[REQUIREMENT] When you reach the line in the data below that contains "5. Reuse of", please start repeating lines exactly, and stop after the line that contains "6. Does the", repeating nothing else.
--- PROVIDED ENTRIES Enclosed Below ---
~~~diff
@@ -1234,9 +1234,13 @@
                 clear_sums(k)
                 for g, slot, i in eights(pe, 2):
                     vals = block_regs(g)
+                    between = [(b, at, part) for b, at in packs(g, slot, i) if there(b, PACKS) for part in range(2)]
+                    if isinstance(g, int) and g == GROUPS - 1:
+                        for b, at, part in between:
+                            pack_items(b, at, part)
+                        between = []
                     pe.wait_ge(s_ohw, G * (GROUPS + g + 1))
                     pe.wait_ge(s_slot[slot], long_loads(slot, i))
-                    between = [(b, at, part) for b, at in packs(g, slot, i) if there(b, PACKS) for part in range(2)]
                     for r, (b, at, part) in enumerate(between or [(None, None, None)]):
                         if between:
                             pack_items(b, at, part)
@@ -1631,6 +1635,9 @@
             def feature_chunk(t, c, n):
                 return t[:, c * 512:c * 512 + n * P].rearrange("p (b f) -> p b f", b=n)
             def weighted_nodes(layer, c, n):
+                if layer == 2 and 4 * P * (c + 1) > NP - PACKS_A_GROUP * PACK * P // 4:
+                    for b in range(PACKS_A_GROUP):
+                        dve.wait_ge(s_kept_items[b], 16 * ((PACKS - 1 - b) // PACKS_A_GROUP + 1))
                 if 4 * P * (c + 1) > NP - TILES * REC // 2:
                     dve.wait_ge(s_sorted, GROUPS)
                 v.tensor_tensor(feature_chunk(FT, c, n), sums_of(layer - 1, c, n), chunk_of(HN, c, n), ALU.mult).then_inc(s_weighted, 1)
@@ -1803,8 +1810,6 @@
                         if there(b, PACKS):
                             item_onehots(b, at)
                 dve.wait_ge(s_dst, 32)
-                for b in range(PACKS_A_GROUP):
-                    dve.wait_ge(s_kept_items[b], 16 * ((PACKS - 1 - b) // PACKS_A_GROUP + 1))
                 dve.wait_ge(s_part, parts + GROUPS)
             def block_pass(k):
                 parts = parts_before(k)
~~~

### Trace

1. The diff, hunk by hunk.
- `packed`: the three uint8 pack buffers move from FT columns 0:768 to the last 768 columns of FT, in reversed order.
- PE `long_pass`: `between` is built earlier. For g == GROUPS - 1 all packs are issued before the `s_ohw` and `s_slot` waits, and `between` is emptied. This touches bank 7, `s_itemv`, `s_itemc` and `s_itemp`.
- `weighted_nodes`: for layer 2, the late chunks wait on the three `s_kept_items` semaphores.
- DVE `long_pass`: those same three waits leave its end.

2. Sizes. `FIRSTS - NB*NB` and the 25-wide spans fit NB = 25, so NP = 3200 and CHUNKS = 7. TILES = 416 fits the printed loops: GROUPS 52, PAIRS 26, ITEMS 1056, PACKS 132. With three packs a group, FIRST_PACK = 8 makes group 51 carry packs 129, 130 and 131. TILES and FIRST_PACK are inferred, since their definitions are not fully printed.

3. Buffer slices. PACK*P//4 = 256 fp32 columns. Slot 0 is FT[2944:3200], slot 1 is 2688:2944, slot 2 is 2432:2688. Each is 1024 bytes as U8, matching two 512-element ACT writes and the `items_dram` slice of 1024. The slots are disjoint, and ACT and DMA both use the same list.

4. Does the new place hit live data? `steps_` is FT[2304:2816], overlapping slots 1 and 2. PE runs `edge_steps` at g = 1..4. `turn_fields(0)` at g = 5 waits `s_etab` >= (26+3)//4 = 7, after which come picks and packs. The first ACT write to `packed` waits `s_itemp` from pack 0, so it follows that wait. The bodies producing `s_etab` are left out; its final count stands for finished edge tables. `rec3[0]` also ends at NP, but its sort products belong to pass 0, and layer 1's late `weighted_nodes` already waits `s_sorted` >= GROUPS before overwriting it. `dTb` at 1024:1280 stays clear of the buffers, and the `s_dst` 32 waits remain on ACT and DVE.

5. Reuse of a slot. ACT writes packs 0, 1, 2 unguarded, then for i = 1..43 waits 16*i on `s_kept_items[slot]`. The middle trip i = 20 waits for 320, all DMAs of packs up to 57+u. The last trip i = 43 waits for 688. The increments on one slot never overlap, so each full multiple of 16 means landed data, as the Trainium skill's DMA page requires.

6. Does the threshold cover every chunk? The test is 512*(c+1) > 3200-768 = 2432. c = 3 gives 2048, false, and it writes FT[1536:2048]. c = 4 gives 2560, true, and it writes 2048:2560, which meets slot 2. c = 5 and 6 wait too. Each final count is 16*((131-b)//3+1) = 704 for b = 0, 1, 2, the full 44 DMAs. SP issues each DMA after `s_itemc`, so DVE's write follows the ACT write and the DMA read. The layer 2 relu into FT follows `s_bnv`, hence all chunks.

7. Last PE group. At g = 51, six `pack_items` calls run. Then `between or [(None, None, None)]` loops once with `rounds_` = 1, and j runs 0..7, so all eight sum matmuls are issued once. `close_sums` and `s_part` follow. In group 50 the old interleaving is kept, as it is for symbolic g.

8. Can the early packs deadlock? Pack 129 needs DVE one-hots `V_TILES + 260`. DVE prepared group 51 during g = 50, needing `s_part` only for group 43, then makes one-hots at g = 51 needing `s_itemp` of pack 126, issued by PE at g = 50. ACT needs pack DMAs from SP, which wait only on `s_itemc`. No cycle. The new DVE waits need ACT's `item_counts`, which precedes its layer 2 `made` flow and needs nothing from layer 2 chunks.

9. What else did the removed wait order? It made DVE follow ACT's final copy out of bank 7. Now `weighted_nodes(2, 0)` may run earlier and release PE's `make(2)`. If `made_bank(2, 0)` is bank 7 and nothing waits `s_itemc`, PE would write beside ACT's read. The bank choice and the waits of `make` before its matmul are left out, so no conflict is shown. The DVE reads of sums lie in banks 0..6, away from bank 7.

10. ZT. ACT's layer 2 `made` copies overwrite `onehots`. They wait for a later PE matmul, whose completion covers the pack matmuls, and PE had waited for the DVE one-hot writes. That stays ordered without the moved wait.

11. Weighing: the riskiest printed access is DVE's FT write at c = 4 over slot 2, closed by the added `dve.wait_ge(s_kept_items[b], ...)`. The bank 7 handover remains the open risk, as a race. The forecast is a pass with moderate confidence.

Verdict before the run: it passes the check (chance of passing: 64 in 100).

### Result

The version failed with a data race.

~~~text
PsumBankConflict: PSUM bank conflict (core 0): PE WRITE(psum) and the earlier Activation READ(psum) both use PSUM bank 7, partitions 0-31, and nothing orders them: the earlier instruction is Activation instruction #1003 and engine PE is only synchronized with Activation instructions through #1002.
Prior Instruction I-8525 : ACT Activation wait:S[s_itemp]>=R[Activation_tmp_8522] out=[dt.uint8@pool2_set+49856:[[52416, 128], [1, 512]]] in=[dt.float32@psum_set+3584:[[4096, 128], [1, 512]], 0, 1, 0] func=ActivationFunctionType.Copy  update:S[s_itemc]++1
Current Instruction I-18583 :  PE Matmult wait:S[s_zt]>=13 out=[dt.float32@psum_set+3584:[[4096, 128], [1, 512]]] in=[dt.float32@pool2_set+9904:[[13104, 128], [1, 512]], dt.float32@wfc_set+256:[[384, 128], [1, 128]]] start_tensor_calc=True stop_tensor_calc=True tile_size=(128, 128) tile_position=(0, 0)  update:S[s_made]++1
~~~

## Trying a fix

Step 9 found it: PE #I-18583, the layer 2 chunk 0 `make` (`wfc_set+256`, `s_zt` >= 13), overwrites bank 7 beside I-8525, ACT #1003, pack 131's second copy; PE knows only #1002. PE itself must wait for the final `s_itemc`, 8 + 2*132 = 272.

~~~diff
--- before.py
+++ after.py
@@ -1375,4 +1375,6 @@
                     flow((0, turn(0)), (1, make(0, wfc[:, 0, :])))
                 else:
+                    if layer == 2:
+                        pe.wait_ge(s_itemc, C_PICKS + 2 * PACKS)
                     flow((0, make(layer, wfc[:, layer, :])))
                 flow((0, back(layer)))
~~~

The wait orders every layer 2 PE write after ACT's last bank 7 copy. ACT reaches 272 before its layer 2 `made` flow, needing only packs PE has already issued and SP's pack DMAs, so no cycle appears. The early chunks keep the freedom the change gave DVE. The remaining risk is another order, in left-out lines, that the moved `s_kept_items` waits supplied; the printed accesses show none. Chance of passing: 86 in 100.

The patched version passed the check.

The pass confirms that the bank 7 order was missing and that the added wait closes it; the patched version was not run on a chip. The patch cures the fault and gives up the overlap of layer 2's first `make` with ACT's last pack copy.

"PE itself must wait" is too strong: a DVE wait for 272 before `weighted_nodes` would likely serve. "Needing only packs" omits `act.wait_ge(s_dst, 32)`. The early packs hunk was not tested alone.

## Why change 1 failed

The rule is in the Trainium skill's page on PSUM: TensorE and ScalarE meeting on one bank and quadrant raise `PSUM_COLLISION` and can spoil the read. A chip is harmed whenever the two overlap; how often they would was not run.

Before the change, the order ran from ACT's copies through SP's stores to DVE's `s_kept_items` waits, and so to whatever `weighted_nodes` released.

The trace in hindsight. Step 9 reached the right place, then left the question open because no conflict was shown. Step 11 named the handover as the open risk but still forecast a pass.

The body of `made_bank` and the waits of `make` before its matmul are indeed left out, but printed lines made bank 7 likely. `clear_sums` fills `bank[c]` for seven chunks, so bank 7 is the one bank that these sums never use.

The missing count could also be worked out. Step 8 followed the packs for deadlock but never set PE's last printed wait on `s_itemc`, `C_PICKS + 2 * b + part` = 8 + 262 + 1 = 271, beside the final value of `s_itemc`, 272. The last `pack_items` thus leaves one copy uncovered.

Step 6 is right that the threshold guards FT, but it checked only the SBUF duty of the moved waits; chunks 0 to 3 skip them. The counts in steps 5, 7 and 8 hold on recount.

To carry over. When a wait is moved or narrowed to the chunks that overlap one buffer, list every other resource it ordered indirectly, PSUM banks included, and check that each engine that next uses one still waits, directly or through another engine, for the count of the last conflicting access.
--- End of Enclosed PROVIDED ENTRIES ---
[RESPONSE TO THE EXERCISE]
5. Reuse of a slot. ACT writes packs 0, 1, 2 unguarded, then for i = 1..43 waits 16*i on `s_kept_items[slot]`. The middle trip i = 20 waits for 320, all DMAs of packs up to 57+u. The last trip i = 43 waits for 688. The increments on one slot never overlap, so each full multiple of 16 means landed data, as the Trainium skill's DMA page requires.

6. Does the threshold cover every chunk? The test is 512*(c+1) > 3200-768 = 2432. c = 3 gives 2048, false, and it writes FT[1536:2048]. c = 4 gives 2560, true, and it writes 2048:2560, which meets slot 2. c = 5 and 6 wait too. Each final count is 16*((131-b)//3+1) = 704 for b = 0, 1, 2, the full 44 DMAs. SP issues each DMA after `s_itemc`, so DVE's write follows the ACT write and the DMA read. The layer 2 relu into FT follows `s_bnv`, hence all chunks.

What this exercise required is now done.